Rinforzo intradossale di solaio in laterocemento mediante carpenteria metallica
L’intervento nasce a seguito di fenomeno fessurativo manifestatosi all’intradosso di un solaio in laterocemento avente una luce di 9 m di un edificio soggetto ad un carico di affollamento (cat. C2 ai sensi delle Ntc18).
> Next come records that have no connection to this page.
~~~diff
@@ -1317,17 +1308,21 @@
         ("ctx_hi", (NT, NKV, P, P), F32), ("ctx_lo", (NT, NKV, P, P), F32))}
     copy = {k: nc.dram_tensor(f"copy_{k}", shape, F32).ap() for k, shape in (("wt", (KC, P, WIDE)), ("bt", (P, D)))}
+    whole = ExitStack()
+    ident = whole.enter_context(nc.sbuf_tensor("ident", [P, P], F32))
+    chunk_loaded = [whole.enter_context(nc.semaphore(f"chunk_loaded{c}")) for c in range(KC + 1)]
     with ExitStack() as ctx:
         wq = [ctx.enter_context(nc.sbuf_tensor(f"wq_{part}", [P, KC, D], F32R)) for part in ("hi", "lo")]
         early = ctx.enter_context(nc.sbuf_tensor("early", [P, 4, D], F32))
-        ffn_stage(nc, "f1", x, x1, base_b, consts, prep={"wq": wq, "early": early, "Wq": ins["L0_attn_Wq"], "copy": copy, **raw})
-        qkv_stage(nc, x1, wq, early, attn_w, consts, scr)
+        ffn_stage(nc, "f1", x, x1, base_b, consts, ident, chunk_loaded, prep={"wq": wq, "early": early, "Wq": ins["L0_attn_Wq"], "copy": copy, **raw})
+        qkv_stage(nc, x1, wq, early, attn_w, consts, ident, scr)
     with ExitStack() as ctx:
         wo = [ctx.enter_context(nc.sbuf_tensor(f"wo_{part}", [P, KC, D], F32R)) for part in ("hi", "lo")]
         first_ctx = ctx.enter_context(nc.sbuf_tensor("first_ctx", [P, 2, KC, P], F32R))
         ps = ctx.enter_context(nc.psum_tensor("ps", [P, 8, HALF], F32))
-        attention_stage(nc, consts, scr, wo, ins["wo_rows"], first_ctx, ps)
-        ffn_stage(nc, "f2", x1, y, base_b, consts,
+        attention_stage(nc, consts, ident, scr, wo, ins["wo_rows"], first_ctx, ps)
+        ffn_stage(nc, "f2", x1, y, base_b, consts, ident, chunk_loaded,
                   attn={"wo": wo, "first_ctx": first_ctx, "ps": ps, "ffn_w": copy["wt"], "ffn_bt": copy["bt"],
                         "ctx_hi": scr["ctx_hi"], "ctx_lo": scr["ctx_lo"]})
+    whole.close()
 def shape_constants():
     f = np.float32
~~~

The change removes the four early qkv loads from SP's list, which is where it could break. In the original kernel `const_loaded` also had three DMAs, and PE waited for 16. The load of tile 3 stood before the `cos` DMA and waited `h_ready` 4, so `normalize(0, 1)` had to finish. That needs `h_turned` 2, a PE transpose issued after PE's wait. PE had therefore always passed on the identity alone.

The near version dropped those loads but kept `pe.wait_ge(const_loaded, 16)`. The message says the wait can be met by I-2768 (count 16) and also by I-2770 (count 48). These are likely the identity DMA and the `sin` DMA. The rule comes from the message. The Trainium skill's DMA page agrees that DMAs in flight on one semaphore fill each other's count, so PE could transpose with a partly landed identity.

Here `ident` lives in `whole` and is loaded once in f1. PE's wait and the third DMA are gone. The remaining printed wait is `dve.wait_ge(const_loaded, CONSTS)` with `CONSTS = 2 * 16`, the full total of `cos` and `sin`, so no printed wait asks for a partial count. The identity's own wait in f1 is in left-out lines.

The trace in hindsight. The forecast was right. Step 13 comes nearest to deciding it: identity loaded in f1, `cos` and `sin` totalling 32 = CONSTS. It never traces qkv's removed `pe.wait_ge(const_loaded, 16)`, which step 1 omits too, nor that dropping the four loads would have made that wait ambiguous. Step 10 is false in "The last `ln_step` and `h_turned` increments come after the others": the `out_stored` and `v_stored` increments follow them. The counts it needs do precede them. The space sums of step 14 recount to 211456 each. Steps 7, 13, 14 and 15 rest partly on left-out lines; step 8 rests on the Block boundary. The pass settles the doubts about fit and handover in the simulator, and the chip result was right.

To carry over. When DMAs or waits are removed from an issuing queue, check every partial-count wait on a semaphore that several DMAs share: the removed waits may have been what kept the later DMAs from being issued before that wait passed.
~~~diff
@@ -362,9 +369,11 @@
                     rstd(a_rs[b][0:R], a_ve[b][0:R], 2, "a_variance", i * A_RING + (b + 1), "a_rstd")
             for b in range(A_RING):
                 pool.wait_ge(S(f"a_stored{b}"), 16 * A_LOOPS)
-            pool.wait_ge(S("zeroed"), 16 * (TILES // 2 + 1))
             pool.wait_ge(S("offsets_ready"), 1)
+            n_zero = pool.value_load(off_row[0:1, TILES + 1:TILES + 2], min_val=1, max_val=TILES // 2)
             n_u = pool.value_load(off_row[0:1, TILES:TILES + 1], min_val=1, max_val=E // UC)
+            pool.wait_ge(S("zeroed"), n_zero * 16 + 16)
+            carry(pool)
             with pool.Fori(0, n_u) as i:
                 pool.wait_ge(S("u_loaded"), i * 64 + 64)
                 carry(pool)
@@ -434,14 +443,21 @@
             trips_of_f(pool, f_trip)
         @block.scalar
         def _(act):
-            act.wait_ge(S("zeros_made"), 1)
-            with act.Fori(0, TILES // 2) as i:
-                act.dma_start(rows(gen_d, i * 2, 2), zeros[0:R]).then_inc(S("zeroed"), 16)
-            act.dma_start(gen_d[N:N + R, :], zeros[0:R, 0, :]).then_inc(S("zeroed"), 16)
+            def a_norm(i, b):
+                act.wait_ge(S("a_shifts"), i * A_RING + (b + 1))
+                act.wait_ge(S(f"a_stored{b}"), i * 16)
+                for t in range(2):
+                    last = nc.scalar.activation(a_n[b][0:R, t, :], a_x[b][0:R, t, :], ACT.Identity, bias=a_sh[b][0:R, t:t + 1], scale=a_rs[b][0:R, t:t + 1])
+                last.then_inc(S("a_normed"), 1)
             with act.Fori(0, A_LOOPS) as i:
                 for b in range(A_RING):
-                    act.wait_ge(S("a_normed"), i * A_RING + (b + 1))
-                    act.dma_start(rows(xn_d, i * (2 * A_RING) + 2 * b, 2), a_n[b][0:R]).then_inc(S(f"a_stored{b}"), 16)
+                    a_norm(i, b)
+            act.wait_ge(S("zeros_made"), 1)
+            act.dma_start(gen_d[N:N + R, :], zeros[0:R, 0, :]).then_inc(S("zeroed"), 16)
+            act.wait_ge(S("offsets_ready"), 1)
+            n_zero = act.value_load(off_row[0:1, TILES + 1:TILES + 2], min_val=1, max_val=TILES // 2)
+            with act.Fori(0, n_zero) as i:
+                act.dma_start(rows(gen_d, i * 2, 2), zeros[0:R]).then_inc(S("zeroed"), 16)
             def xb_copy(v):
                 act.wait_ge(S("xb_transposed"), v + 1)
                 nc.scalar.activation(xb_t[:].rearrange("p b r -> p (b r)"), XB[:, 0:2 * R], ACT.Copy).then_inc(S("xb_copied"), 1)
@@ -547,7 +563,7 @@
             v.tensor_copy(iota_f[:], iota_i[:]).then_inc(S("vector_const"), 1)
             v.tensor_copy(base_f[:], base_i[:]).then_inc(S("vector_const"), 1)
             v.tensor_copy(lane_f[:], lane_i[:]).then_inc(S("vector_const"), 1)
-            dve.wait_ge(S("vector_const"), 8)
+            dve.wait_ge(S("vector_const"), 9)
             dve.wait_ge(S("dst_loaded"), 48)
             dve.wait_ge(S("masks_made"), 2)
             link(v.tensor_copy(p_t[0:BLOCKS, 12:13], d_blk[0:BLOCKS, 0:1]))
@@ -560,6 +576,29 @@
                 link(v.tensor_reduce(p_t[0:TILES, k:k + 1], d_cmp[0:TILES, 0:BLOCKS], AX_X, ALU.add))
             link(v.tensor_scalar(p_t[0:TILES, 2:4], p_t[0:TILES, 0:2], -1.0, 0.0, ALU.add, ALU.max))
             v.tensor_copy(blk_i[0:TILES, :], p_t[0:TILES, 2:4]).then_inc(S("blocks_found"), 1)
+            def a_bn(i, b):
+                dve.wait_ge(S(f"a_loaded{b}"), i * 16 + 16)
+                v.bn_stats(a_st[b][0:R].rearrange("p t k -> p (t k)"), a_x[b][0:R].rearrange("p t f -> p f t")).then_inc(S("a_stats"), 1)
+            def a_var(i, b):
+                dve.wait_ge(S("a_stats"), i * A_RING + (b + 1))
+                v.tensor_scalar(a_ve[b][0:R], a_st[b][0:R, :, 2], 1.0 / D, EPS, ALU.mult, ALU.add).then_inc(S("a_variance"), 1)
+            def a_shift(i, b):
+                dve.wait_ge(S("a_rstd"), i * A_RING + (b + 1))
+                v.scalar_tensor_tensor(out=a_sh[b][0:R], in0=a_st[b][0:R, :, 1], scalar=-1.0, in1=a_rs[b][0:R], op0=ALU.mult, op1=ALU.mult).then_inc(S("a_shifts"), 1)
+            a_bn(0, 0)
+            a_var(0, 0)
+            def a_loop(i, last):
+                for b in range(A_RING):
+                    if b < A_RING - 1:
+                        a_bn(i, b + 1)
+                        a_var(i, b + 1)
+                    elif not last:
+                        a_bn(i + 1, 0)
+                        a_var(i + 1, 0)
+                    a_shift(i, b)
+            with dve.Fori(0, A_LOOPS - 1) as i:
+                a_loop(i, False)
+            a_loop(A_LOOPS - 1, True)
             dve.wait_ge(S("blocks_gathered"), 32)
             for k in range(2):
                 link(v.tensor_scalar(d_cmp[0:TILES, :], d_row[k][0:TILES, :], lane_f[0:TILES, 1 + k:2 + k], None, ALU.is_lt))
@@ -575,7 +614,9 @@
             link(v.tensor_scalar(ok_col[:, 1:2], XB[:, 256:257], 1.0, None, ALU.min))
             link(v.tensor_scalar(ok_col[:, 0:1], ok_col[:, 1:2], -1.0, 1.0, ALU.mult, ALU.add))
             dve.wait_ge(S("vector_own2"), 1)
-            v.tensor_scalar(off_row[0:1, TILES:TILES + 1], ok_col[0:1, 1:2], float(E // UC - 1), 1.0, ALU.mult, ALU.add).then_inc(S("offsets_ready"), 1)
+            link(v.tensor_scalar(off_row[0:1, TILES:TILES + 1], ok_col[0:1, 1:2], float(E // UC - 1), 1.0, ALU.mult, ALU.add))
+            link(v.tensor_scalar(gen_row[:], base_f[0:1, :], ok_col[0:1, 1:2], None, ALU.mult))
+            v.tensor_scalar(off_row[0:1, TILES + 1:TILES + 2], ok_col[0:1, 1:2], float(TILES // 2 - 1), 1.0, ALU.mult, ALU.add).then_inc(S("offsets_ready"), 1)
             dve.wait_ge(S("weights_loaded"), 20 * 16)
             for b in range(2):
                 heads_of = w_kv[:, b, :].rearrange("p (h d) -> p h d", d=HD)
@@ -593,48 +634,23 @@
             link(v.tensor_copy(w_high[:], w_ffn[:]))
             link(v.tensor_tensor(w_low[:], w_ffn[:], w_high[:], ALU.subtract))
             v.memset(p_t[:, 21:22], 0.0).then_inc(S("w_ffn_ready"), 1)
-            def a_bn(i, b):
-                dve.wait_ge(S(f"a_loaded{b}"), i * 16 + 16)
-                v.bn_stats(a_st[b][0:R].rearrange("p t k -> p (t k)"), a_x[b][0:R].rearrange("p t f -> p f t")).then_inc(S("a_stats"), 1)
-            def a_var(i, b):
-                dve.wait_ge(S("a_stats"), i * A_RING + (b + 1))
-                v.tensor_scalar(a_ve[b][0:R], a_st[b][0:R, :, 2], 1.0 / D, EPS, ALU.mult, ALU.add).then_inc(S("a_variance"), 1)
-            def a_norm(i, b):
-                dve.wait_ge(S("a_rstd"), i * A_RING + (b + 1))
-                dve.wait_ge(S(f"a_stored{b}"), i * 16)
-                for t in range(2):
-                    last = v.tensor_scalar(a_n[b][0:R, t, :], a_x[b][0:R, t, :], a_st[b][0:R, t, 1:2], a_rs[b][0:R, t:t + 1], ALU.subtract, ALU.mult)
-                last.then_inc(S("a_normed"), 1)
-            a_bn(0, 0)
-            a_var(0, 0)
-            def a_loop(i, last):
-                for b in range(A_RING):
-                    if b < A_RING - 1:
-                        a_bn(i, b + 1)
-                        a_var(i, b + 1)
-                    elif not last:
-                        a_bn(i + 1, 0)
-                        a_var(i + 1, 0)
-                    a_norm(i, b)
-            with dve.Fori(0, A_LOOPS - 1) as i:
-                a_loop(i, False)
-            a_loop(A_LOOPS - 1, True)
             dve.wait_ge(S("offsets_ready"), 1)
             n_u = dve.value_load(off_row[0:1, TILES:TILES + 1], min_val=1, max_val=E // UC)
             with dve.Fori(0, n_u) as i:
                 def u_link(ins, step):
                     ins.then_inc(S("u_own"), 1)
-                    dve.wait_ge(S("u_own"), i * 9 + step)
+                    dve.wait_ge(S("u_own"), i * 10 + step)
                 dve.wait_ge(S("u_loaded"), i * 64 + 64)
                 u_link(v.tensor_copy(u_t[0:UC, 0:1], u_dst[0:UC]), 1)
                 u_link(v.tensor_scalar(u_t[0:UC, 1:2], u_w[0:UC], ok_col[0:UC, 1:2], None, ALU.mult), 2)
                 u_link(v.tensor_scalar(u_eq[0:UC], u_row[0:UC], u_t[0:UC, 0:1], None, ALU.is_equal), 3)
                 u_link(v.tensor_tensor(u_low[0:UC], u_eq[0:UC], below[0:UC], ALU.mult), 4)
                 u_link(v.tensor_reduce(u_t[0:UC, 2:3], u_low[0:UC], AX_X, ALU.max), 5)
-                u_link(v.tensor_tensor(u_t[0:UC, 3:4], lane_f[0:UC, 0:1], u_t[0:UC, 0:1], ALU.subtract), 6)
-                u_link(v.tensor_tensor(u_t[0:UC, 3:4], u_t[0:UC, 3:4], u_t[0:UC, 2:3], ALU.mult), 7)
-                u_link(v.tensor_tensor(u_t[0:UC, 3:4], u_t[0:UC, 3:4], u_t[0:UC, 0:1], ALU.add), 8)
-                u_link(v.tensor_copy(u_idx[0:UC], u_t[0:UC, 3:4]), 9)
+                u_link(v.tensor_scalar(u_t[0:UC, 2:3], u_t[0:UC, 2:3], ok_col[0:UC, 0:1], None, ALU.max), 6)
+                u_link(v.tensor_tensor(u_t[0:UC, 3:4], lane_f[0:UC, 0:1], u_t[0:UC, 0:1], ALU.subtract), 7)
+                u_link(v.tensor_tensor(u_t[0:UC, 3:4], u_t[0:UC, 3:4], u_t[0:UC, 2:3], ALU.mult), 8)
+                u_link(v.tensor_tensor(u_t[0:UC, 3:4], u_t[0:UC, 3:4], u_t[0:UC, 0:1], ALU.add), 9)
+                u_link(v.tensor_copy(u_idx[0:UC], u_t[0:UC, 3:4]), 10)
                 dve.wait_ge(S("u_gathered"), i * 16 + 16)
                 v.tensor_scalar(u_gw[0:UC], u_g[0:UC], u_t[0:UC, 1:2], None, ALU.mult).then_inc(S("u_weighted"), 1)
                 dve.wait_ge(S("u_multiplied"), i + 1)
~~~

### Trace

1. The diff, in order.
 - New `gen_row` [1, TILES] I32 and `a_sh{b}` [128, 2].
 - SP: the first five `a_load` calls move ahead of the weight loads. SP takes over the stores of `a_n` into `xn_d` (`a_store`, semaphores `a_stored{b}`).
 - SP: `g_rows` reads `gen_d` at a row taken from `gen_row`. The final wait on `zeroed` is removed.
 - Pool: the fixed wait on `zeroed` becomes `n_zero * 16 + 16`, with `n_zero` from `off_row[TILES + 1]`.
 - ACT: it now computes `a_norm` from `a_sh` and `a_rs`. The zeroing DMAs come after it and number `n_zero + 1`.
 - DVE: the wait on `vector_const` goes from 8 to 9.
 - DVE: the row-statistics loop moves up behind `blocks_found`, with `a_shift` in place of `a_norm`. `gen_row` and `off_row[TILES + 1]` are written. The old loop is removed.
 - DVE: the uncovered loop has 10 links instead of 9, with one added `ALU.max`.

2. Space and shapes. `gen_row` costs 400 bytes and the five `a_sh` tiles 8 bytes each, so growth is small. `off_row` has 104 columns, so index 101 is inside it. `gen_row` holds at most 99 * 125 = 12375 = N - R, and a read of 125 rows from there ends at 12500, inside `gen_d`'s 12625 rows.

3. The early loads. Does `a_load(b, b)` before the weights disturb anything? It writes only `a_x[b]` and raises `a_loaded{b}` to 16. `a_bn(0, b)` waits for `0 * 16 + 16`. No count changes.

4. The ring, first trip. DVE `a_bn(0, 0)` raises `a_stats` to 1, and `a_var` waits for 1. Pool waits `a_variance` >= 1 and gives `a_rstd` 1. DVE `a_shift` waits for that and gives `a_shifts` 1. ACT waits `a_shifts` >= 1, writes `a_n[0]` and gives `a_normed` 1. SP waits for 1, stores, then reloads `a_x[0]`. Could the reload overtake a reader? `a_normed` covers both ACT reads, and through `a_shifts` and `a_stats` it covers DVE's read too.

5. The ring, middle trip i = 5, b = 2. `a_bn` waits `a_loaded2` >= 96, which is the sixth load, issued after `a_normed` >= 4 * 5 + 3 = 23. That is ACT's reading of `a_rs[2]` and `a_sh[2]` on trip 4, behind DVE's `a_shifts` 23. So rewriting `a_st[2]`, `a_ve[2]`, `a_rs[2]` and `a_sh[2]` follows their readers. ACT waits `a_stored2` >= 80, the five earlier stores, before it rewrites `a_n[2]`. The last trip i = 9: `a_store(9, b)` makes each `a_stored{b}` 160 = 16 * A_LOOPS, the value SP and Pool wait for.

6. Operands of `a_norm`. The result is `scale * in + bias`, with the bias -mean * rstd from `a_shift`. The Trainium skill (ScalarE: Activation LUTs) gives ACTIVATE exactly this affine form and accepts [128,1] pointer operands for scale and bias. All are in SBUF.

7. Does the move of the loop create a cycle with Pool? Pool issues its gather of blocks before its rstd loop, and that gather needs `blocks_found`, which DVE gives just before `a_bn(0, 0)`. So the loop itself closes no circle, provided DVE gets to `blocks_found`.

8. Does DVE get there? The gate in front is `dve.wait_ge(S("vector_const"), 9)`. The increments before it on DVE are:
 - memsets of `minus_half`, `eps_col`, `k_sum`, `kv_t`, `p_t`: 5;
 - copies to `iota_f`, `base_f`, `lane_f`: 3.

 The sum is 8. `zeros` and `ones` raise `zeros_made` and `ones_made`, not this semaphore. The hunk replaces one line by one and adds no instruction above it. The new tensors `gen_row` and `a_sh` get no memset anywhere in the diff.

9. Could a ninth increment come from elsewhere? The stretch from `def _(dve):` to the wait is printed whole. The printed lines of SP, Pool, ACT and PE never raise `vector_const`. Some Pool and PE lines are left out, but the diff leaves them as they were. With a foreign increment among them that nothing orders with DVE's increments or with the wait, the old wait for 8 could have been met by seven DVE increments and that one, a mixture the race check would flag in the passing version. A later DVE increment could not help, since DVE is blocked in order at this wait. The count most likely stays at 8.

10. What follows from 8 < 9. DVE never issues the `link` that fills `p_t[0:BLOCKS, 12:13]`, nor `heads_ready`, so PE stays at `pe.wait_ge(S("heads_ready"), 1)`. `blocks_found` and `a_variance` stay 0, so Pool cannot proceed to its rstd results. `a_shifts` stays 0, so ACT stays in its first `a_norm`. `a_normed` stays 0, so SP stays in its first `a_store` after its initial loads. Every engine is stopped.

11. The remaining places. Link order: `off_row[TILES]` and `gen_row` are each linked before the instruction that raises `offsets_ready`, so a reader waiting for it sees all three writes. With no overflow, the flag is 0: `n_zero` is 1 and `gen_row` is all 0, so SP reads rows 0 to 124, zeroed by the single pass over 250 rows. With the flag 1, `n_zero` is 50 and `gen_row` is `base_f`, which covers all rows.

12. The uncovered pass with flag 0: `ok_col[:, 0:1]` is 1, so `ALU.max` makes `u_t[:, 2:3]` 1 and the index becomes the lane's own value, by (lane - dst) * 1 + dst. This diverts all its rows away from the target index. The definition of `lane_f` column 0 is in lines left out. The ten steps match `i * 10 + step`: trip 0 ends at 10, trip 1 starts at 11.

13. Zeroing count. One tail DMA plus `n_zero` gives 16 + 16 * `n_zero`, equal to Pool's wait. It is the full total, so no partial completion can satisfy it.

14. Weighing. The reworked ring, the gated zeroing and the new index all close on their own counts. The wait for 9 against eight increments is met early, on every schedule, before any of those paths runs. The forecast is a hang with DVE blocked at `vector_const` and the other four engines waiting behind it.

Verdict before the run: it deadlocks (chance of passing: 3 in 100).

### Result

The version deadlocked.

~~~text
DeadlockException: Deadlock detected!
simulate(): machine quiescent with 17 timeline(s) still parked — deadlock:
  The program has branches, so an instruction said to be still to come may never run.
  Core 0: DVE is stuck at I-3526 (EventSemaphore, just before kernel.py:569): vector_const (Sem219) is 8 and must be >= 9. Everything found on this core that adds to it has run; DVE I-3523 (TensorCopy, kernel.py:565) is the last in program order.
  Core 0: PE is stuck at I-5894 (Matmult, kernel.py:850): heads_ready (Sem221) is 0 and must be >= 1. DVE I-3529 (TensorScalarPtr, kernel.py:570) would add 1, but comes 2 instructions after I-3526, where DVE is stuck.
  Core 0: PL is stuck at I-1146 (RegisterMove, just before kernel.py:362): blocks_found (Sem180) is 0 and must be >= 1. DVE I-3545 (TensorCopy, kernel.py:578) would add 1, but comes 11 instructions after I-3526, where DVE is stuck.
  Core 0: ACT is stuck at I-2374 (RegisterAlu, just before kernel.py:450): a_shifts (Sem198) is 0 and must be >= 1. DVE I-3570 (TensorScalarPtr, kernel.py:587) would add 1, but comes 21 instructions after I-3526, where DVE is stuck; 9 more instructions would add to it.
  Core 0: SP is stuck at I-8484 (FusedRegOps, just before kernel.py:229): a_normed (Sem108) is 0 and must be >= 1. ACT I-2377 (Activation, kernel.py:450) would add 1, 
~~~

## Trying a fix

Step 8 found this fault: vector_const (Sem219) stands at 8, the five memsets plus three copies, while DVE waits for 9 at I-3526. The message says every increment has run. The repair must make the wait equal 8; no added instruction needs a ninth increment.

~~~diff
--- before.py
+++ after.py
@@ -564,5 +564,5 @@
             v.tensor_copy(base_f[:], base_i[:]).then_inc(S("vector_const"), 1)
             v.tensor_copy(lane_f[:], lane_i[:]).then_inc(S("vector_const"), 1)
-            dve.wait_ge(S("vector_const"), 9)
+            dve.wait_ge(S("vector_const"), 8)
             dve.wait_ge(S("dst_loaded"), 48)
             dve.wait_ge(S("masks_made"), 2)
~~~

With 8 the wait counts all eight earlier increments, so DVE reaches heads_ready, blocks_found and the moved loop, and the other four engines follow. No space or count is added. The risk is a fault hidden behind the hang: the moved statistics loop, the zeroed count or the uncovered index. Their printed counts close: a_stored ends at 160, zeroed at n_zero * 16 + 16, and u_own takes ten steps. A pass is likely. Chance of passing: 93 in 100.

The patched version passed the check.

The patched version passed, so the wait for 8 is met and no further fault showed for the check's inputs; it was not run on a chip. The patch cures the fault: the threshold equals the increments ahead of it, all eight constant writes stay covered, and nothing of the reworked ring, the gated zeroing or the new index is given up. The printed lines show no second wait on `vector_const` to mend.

Se in principio il fenomeno poteva essere ascritto ad uno sfondellamento, le indagini successive hanno portato ad un consolidamento in carpenteria metallico atto ad “accomodare” il solaio esistente su un graticcio metallico intradossale.
Il fabbricato risale ad inizio degli anni ’60 e la tecnologia costruttiva corrisponde a telai monodirezionali in c.a. ; gli orizzontamenti corrispondono alla tipologia in laterocemento.

Il solaio oggetto di intervento ha pianta poligonale, con orditura parallela alla luce da 9 m (Figura 2), è di tipo latero cementizio, di spessore 20+8 cm; l’interasse dei travetti è pari a 40 cm.

Lo spessore totale del solaio, comprensivo di sottofondo e pavimento è pari a 34 cm ed evidenziava in campata una freccia pari a 40 mm (Figura 3).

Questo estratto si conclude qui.